Force and Friction on an Inclined Plane

[wikidrox]

This question is driving me insane please help.

A 25 kg block of ice slides down an incline 2.5 m long and 1.5 m high. A man pushes up the ice parallel to the incline so it slides down at a constant speed. The coefficient of friction between the ice and incline is 0.10. Find the force exerted by the man.

 

[Doc Al]

A 25 kg block of ice slides down an incline 2.5 m long and 1.5 m high. A man pushes up the ice parallel to the incline so it slides down at a constant speed. The coefficient of friction between the ice and incline is 0.10. Find the force exerted by the man.

Sliding at constant speed implies equilibrium: the forces in any direction add to zero.

Start by identifying all the forces on the block of ice. I count four.

 

[bullroar_86]

ok I have the same problem.

The four forces I have found are:

Fg = 147.1N (directly down)
FN = 195.9N (perpendicular to the slope)
Ff = 19.6N (up parallel the slope)
F = 147.1N (down parallel the slope)

just want to make sure here..

now I add the 4 vectors together and find out what Force I need to add (up parallel to the slope) in order to make the net force = 0

?


thanks

 

[PhysicsinCalifornia]

The four forces I have found are:

Fg = 147.1N (directly down)
FN = 195.9N (perpendicular to the slope)
Ff = 19.6N (up parallel the slope)
F = 147.1N (down parallel the slope)

now I add the 4 vectors together and find out what Force I need to add (up parallel to the slope) in order to make the net force = 0

First, you have to draw your "free body diagram". (Did you do that bullroar?)
There are trig functions that should be applied here because the block is at an incline of \theta.
Once you draw it, you should have something like::

\Sigma F_{x} = F_{g}\sin\theta + F_{push} + f_{k} = ma
\Sigma F_{y} = n - F_{g}\cos\theta = 0

 

[Doc Al]

ok I have the same problem.

The four forces I have found are:

Fg = 147.1N (directly down)
FN = 195.9N (perpendicular to the slope)
Ff = 19.6N (up parallel the slope)
F = 147.1N (down parallel the slope)

Not sure where you are getting these numbers. The four forces are:

(1) weight = mg, acting down. This will have components perpendicular and parallel to the incline. If you call the angle that the incline makes with the horizontal \theta, then W_{parallel} = mg \sin \theta down the incline and W_{perpendicular} = mg \cos \theta into the incline.

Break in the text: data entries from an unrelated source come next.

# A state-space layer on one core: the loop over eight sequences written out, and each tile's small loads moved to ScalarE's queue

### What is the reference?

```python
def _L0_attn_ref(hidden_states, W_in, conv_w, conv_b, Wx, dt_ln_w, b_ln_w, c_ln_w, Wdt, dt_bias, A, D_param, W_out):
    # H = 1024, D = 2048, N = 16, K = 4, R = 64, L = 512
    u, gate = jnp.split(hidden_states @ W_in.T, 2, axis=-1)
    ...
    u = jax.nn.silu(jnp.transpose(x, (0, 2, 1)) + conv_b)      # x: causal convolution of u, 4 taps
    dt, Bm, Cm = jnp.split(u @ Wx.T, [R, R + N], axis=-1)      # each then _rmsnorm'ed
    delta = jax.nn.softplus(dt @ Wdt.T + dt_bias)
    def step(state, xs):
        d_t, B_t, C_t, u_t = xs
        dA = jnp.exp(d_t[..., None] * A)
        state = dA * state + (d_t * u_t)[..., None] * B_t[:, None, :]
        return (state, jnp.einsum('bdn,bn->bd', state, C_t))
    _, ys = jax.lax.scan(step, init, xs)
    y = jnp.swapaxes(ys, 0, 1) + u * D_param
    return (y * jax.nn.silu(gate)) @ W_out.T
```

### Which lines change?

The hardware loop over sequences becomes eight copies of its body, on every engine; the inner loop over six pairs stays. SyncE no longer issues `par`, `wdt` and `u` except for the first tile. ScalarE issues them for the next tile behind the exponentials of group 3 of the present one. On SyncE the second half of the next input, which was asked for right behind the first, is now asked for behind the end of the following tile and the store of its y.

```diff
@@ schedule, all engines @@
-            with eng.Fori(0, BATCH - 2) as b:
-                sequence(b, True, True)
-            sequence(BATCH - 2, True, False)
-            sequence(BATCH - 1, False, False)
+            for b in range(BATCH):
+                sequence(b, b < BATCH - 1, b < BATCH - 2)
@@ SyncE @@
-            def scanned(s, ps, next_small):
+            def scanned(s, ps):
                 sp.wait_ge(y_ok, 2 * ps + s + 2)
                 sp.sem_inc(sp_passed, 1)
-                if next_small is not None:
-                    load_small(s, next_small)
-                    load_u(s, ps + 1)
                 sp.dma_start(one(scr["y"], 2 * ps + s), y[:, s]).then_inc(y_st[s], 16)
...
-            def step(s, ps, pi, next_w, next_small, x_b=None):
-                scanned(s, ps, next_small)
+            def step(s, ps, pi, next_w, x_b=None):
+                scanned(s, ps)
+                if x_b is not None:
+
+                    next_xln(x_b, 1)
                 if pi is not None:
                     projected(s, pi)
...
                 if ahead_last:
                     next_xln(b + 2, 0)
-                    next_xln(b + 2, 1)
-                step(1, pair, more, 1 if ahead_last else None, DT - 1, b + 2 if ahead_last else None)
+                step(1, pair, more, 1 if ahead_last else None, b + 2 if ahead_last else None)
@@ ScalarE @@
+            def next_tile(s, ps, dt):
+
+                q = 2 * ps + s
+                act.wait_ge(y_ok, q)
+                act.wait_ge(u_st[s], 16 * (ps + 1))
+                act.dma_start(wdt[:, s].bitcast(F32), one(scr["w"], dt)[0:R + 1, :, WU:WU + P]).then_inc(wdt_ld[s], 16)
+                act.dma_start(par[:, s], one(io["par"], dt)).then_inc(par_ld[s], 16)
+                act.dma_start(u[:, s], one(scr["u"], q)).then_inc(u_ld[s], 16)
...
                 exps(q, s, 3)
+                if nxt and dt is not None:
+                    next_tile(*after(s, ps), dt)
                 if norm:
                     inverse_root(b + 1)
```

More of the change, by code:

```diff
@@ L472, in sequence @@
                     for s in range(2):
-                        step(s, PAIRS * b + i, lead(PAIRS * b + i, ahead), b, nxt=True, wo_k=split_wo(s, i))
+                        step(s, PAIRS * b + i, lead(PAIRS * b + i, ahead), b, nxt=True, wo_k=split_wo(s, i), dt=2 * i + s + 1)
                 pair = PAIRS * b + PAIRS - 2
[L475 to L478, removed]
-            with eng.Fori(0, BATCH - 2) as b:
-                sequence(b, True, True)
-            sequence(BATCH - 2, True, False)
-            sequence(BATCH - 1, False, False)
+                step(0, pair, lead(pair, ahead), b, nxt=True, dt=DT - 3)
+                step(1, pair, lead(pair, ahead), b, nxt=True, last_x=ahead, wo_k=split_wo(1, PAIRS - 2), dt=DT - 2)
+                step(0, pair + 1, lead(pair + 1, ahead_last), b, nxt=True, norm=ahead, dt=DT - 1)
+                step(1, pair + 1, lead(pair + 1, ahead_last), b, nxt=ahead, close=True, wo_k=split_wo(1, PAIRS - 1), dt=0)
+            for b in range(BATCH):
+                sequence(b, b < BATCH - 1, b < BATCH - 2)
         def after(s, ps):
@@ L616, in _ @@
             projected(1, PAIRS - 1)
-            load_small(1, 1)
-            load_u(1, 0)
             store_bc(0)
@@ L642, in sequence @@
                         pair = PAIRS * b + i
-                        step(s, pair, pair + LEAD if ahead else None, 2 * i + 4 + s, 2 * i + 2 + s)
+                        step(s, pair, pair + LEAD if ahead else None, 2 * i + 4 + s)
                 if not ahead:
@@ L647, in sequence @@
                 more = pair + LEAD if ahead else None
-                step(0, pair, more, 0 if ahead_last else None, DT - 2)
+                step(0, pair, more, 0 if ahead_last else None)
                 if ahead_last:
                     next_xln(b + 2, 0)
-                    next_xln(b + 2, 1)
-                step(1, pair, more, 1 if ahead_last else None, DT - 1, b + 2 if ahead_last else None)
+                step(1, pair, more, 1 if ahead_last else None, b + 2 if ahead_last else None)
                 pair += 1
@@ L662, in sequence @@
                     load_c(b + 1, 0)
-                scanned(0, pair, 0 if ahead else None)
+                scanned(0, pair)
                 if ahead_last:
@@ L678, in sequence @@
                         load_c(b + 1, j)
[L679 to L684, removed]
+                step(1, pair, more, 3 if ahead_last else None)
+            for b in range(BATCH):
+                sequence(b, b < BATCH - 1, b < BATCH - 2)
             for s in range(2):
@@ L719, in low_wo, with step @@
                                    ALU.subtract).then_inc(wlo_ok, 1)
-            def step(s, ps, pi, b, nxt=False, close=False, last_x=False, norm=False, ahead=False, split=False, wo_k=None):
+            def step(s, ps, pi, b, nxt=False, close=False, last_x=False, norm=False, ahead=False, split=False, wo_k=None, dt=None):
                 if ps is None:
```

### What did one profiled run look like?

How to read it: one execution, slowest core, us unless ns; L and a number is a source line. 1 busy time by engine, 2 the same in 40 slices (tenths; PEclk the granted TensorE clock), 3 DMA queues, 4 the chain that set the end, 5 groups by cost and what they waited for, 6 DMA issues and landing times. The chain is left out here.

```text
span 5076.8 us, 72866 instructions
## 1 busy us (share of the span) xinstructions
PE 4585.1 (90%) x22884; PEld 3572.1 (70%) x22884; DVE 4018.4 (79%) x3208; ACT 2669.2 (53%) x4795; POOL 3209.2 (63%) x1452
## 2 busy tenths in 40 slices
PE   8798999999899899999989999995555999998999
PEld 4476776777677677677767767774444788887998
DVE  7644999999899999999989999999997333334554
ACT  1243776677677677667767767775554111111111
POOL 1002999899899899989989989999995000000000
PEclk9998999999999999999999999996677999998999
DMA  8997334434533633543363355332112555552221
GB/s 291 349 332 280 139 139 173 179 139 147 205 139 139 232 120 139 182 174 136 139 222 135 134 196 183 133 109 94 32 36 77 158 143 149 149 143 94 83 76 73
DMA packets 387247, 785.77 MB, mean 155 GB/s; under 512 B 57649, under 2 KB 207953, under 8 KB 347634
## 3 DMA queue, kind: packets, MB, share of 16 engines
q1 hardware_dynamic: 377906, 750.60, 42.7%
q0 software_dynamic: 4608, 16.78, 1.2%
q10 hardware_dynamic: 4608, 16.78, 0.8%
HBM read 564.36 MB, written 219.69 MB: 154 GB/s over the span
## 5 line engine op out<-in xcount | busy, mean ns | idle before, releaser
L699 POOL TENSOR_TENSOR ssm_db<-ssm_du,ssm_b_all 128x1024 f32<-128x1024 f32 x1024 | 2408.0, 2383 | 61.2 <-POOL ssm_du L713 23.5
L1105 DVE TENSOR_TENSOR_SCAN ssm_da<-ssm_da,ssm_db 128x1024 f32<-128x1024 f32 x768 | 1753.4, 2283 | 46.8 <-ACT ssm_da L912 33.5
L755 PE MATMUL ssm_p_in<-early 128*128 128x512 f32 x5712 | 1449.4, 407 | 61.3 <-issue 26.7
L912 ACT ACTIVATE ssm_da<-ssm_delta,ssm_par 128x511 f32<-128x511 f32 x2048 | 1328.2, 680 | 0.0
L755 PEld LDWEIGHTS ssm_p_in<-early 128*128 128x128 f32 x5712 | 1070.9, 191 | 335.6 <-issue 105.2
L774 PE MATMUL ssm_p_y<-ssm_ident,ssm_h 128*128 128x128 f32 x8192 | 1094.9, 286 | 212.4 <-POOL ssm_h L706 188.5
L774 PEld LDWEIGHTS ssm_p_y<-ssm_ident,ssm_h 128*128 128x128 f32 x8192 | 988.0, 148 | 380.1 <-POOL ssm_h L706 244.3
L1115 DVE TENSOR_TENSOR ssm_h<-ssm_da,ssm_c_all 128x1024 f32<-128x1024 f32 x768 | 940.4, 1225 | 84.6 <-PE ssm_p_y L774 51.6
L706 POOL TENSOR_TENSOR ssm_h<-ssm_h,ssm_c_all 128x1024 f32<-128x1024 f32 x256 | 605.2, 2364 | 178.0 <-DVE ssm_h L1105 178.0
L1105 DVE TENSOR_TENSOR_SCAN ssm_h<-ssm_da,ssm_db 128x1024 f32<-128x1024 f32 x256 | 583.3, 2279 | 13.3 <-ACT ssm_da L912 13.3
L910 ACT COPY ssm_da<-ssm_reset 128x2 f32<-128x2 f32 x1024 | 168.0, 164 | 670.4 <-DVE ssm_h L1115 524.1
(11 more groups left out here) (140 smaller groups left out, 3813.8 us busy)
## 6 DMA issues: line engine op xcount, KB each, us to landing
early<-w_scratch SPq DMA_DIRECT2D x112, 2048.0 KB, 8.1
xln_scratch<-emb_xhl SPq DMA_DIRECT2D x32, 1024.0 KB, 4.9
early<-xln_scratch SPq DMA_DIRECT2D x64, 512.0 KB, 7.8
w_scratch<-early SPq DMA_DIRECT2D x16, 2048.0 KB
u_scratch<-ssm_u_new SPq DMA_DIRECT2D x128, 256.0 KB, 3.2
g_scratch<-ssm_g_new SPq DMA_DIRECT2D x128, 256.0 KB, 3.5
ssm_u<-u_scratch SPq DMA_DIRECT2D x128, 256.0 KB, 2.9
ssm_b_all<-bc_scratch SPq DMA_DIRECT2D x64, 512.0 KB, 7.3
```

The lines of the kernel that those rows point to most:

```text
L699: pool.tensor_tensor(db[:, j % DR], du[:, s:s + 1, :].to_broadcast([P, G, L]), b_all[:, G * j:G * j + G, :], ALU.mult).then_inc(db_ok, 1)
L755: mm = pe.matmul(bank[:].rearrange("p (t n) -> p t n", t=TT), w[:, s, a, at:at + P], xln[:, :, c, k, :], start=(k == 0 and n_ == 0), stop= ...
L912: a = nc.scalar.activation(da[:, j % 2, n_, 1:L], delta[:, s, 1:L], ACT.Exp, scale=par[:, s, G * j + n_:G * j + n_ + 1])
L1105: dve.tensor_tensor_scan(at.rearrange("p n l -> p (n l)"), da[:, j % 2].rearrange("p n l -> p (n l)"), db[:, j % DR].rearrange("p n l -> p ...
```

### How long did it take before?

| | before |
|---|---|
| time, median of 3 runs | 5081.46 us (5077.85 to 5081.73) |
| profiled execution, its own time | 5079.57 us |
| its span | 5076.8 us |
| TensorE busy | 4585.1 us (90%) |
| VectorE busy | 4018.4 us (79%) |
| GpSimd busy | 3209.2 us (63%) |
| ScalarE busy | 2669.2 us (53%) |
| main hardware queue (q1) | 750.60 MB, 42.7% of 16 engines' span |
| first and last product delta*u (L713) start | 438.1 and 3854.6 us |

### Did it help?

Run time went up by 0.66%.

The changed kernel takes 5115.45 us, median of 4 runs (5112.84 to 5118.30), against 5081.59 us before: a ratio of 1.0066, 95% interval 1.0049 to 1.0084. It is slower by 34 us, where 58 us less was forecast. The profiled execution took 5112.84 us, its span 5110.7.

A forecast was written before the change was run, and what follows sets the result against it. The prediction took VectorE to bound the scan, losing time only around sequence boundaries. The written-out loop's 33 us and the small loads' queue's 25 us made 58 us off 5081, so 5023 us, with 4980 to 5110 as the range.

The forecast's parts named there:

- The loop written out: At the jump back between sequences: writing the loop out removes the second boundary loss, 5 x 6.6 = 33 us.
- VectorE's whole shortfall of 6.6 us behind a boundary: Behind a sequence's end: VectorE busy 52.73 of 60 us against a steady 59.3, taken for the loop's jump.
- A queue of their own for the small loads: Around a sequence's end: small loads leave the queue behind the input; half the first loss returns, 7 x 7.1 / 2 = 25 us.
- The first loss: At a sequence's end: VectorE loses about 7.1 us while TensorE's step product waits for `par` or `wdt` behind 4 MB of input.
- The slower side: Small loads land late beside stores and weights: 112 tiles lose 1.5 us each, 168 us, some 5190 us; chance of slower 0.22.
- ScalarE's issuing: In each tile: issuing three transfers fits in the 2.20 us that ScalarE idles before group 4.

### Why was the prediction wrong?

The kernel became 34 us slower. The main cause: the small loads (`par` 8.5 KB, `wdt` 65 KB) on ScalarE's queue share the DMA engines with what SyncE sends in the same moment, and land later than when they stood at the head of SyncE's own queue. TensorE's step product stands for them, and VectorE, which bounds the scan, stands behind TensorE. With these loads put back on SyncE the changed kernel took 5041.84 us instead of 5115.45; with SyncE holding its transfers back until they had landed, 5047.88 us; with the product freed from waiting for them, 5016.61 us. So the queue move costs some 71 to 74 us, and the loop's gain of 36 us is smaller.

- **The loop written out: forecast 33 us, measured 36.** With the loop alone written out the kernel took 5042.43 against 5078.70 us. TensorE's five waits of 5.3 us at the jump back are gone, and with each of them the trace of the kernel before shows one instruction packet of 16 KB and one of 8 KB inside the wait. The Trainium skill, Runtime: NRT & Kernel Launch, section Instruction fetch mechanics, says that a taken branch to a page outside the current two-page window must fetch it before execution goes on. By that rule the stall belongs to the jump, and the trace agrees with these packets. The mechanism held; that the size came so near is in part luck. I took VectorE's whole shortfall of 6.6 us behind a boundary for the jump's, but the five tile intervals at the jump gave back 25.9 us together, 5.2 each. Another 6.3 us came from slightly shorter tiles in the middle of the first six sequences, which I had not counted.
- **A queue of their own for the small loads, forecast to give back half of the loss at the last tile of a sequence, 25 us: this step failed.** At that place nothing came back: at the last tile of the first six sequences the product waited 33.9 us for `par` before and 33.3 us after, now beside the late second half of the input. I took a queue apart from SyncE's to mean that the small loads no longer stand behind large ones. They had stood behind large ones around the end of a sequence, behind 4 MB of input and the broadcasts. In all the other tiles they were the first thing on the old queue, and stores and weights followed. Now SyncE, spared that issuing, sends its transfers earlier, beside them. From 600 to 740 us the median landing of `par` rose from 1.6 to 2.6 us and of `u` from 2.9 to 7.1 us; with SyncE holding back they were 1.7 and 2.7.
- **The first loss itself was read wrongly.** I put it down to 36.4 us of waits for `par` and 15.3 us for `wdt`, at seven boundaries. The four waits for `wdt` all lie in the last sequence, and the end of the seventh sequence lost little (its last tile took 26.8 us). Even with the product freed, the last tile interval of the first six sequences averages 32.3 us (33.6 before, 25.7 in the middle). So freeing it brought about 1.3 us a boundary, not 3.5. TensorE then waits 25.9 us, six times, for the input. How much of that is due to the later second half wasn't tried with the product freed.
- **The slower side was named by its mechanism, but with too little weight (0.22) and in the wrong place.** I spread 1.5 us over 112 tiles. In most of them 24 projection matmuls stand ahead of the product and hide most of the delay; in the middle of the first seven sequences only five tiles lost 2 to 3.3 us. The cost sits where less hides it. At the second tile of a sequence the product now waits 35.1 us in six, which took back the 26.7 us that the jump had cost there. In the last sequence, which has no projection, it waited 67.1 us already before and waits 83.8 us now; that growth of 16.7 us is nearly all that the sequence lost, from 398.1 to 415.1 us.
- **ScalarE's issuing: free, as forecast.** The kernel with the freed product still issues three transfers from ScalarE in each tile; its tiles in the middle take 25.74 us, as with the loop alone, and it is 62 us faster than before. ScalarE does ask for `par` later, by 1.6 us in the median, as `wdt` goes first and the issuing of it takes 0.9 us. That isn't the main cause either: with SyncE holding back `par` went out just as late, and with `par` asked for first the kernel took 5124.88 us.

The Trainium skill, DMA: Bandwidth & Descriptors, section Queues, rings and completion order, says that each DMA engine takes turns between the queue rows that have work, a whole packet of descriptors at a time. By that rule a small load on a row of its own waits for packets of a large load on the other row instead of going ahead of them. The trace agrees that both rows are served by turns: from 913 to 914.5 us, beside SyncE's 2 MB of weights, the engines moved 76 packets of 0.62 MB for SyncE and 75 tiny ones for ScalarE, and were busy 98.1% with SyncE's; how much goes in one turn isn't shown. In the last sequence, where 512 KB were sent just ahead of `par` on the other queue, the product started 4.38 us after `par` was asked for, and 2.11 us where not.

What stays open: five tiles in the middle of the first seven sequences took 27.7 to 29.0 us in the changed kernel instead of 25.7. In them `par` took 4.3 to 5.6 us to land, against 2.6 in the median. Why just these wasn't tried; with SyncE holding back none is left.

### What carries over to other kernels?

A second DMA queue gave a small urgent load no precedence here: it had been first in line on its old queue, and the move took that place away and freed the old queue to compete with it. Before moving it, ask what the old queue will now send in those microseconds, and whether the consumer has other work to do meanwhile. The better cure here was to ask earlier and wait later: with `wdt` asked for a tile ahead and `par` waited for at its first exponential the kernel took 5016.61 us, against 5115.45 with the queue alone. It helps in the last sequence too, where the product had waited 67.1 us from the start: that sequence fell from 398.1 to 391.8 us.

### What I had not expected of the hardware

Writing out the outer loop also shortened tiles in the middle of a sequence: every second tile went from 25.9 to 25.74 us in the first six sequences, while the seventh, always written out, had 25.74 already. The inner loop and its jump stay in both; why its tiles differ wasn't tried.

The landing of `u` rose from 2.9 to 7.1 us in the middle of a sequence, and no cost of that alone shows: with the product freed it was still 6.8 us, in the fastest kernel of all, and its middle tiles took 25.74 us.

(2) normal force, N, which is the reaction to the forces pulling the block against the incline. N = mg \cos \theta, acting out of the plane. (This comes from setting the net force perpendicular to the plane equal to zero.)

(3) friction force = \mu N = \mu mg \cos \theta acting up the plane.

(4) the applied force F that acts up the incline.​

To find the applied force, do as PhysicsinCalifornia advised: set the net force parallel to the plane equal to zero: mg \sin \theta - \mu mg \cos \theta - F = 0.